Re: [tor-bugs] #21357 [Core Tor/Tor]: potential bug: Some IPv6Exits do not add the ipv6-policy line to their descriptor



#21357: potential bug: Some IPv6Exits do not add the ipv6-policy line to their
descriptor
-------------------------------+------------------------------------
 Reporter:  cypherpunks        |          Owner:
     Type:  defect             |         Status:  needs_information
 Priority:  Medium             |      Milestone:  Tor: 0.2.9.x-final
Component:  Core Tor/Tor       |        Version:  Tor: 0.2.4.7-alpha
 Severity:  Major              |     Resolution:
 Keywords:  ipv6 029-backport  |  Actual Points:  1
Parent ID:                     |         Points:  2
 Reviewer:                     |        Sponsor:
-------------------------------+------------------------------------
Changes (by teor):

 * status:  needs_review => needs_information


Comment:

 The relay operator who originally reported this bug has upgraded to a
 nightly including this patch, and reports that it works:
 https://lists.torproject.org/pipermail/tor-
 relays/2017-February/011856.html

 Their relay now has an IPv6 exit policy:
 https://atlas.torproject.org/#details/5E762A58B1F7FF92E791A1EA4F18695CAC6677CE

 > It is likely that 0.2.8 and later are affected, possible that 0.2.7 is
 affected, and unlikely that earlier versions are affected.

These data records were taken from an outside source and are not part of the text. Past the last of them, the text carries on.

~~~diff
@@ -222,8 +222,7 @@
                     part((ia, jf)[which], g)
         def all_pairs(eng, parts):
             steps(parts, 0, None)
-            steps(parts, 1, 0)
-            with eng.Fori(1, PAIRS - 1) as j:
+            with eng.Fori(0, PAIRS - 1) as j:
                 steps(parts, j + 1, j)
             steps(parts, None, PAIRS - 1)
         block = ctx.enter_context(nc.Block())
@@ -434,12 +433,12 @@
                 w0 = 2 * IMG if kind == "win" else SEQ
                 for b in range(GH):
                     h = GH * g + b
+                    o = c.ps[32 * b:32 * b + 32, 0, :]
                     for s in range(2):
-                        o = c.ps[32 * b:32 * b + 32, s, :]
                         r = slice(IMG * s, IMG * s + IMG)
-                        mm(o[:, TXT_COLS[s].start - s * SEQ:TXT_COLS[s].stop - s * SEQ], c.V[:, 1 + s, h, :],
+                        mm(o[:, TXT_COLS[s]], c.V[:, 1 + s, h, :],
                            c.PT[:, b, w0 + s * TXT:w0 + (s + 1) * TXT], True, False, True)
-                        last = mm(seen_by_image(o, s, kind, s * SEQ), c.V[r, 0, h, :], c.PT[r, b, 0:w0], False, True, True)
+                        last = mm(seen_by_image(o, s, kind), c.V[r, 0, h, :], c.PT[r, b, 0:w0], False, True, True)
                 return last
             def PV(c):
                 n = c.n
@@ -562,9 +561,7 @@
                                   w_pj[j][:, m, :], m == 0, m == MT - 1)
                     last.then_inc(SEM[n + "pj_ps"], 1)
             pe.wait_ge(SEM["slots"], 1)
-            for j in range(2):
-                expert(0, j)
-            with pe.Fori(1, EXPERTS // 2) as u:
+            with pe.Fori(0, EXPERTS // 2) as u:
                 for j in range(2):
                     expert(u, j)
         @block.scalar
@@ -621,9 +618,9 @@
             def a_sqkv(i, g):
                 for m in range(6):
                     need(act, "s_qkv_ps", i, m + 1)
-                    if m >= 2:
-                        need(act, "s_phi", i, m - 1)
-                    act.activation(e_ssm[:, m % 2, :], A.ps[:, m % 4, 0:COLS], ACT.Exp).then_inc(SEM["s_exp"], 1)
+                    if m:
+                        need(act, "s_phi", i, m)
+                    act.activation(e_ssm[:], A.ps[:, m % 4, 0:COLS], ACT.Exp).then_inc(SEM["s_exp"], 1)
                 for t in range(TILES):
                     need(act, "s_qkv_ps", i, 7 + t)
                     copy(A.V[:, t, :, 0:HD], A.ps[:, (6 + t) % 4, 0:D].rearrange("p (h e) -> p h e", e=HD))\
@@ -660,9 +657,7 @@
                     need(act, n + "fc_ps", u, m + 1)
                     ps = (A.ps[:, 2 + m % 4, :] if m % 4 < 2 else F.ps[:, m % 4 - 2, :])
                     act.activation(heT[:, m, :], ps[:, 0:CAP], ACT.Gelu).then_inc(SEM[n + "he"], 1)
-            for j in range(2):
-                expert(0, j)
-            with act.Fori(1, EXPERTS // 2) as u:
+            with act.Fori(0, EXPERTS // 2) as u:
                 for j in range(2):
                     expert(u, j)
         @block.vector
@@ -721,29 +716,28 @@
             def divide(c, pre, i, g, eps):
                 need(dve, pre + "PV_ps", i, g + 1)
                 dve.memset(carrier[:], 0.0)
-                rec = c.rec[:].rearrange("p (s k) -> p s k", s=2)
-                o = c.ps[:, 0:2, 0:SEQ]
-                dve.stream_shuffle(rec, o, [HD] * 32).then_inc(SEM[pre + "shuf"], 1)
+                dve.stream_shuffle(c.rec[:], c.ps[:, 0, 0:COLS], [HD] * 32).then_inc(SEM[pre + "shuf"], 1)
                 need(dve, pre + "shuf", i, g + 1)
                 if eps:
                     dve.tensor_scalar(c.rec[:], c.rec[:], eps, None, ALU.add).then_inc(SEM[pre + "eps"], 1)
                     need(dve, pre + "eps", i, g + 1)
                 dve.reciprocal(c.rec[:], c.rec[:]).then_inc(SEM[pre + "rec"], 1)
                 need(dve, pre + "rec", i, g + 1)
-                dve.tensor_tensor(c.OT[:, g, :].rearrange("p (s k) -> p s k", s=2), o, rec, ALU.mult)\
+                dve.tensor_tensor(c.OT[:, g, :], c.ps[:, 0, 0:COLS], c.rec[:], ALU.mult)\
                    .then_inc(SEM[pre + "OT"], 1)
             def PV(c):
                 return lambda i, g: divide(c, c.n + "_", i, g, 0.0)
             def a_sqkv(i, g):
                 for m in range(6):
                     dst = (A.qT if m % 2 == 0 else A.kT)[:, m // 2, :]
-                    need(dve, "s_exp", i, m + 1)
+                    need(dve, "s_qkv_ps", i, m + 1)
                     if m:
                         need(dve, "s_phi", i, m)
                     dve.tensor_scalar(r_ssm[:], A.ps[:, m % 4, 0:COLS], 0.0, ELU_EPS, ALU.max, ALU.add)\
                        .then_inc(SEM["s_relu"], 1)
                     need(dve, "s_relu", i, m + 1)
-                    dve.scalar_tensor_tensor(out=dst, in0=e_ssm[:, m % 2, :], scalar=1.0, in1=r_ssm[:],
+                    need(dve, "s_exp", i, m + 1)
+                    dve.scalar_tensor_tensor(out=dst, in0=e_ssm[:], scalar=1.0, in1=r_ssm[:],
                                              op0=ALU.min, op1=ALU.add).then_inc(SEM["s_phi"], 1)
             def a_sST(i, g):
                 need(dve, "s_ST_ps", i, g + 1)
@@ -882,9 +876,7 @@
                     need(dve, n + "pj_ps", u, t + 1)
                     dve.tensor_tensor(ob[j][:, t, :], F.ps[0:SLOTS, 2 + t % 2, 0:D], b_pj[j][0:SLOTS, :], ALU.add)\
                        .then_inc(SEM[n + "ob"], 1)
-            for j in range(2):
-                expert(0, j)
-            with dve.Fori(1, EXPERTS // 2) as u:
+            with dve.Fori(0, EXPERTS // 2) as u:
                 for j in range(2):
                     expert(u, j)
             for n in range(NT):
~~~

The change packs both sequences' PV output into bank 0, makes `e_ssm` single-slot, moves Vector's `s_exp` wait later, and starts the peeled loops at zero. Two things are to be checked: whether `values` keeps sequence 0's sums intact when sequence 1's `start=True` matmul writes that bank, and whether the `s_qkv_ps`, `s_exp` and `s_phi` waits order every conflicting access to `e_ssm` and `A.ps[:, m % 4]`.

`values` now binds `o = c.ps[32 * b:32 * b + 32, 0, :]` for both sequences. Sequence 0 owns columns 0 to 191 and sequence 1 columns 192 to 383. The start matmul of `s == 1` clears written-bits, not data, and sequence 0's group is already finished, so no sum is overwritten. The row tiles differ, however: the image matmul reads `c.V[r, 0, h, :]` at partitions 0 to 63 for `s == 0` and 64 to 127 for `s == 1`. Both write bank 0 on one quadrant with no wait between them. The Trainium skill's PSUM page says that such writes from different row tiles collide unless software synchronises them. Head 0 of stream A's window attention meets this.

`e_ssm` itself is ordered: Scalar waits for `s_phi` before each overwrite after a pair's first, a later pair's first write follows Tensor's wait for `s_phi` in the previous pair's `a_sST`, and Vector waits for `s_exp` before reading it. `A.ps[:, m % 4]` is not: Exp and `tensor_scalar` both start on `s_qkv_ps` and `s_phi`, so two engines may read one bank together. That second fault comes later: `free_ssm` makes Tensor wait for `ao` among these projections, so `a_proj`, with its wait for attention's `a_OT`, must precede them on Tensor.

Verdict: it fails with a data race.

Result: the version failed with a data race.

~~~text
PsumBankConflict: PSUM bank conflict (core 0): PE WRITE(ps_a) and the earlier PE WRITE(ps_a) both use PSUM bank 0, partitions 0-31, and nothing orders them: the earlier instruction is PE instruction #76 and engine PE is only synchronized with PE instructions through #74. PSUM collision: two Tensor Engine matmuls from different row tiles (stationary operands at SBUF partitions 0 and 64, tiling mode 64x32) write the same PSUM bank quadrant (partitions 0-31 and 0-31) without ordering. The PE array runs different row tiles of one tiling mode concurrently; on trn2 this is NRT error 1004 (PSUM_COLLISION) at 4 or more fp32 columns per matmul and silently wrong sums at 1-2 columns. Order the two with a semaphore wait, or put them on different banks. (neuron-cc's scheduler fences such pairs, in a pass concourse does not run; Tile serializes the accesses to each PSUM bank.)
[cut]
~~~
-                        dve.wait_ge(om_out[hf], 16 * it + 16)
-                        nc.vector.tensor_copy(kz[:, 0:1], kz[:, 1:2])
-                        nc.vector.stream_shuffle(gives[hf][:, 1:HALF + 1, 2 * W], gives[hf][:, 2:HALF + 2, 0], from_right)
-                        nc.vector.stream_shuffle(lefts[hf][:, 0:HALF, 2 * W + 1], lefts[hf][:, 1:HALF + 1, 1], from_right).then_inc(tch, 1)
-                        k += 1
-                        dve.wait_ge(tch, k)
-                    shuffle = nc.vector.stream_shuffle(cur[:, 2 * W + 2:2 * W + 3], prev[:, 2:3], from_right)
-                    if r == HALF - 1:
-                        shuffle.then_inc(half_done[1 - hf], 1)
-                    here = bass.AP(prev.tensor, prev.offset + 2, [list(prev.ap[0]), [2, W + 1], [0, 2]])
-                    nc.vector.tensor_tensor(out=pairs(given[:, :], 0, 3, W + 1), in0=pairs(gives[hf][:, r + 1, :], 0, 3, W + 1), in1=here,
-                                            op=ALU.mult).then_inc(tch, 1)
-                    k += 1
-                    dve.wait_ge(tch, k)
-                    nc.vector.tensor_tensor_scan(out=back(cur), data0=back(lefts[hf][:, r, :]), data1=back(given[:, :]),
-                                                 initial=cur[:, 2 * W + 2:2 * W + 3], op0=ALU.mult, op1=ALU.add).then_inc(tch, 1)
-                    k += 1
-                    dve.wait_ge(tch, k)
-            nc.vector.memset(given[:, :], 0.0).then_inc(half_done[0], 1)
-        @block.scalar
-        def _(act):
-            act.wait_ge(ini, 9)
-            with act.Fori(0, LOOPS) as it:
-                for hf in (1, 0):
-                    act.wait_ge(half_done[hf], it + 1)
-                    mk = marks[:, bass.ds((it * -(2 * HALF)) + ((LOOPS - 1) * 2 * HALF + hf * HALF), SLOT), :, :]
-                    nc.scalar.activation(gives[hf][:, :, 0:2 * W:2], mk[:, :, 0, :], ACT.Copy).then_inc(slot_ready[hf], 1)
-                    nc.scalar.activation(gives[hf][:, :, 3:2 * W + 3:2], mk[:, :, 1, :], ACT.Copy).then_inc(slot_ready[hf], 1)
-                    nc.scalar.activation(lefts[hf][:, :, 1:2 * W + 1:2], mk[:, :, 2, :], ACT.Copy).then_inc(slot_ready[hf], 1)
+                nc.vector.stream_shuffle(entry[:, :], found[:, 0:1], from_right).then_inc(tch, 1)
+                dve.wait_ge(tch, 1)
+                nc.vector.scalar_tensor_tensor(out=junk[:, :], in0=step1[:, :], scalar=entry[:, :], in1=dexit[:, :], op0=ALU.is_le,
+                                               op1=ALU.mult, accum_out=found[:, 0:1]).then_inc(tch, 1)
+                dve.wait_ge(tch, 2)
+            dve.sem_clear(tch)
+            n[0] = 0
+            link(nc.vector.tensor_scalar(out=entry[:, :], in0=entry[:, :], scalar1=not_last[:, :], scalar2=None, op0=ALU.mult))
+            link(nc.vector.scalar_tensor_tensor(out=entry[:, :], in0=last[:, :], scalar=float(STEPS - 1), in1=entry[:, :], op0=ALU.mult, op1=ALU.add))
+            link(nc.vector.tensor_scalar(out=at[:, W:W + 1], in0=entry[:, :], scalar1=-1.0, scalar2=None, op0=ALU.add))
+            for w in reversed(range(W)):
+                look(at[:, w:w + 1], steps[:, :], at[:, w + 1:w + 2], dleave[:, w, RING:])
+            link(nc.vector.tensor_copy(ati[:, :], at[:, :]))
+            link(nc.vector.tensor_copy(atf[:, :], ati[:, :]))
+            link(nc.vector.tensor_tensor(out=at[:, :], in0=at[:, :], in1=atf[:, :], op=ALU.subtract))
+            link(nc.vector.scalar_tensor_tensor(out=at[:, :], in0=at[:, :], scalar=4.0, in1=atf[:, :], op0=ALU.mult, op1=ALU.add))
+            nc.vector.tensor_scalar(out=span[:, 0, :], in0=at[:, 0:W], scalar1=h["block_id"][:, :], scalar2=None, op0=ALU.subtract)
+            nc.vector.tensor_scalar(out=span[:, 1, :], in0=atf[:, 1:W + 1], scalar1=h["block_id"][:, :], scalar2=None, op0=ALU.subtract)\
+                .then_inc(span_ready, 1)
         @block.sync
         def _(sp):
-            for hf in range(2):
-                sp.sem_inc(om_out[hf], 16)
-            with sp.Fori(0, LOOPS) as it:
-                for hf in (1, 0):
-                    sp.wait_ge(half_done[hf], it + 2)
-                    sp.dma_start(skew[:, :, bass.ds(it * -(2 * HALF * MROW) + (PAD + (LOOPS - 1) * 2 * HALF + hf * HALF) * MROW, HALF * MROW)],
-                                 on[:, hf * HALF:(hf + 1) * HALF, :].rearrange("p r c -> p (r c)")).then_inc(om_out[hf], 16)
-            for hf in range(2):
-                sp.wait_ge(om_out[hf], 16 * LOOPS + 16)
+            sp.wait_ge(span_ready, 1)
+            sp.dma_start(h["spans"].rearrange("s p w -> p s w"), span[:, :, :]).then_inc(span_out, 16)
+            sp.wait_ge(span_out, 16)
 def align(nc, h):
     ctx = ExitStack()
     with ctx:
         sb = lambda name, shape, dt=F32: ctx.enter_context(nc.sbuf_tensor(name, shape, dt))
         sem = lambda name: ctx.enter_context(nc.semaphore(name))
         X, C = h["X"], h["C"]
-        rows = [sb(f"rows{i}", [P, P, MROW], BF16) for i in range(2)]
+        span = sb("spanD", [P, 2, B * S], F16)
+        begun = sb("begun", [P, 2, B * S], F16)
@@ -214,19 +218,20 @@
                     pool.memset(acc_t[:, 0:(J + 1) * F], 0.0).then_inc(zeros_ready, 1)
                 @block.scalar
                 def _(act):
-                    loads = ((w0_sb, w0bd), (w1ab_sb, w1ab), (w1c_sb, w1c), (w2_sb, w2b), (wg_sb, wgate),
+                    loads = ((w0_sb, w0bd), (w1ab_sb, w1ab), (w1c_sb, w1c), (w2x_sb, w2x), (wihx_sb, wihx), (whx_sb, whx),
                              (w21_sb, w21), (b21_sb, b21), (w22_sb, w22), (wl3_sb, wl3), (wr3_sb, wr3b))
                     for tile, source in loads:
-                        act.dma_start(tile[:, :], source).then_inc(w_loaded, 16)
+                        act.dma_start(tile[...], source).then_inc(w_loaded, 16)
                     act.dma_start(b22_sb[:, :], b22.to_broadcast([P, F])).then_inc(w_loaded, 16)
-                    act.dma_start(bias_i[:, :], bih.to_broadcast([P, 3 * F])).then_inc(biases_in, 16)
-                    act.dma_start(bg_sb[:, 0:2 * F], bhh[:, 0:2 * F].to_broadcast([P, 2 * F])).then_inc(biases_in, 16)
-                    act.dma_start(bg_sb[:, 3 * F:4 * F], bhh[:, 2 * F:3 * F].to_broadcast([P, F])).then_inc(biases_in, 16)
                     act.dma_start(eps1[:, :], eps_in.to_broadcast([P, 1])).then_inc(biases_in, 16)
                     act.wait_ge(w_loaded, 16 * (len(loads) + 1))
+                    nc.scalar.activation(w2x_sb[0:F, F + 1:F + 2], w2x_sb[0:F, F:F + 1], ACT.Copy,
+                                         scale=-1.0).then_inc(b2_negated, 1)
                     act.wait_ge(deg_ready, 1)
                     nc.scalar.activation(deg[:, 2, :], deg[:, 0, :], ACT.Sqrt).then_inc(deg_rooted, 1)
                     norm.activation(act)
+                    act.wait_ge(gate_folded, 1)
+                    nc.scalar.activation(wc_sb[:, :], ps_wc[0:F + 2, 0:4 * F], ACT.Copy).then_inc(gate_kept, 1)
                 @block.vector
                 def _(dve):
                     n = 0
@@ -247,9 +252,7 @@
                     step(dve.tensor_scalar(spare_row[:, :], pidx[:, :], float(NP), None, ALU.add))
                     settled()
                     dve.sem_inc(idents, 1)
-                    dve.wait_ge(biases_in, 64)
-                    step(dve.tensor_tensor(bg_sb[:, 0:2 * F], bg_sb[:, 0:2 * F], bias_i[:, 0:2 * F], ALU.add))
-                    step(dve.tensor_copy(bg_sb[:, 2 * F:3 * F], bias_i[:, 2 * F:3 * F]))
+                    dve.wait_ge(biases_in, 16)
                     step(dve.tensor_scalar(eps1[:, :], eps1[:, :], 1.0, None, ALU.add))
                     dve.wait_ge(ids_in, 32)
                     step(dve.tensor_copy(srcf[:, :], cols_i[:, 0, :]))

 I'll clarify: earlier versions may be affected if they explicitly block
 networks smaller than an IPv6 /32 or larger than an IPv6 /7. The first
 behaviour is unintentional, the second is intentional but the wrong number
 of addresses for IPv6 (both are fixed in this patch).

 Later versions automatically block their own IPv6 ORPort's address, so
 IPv6 Exits with an IPv6 ORPort are almost always affected (unless their
 Exit policies start by blocking a /32 to /7 containing their IPv6 address,
 which ends up removing the individual address as redundant).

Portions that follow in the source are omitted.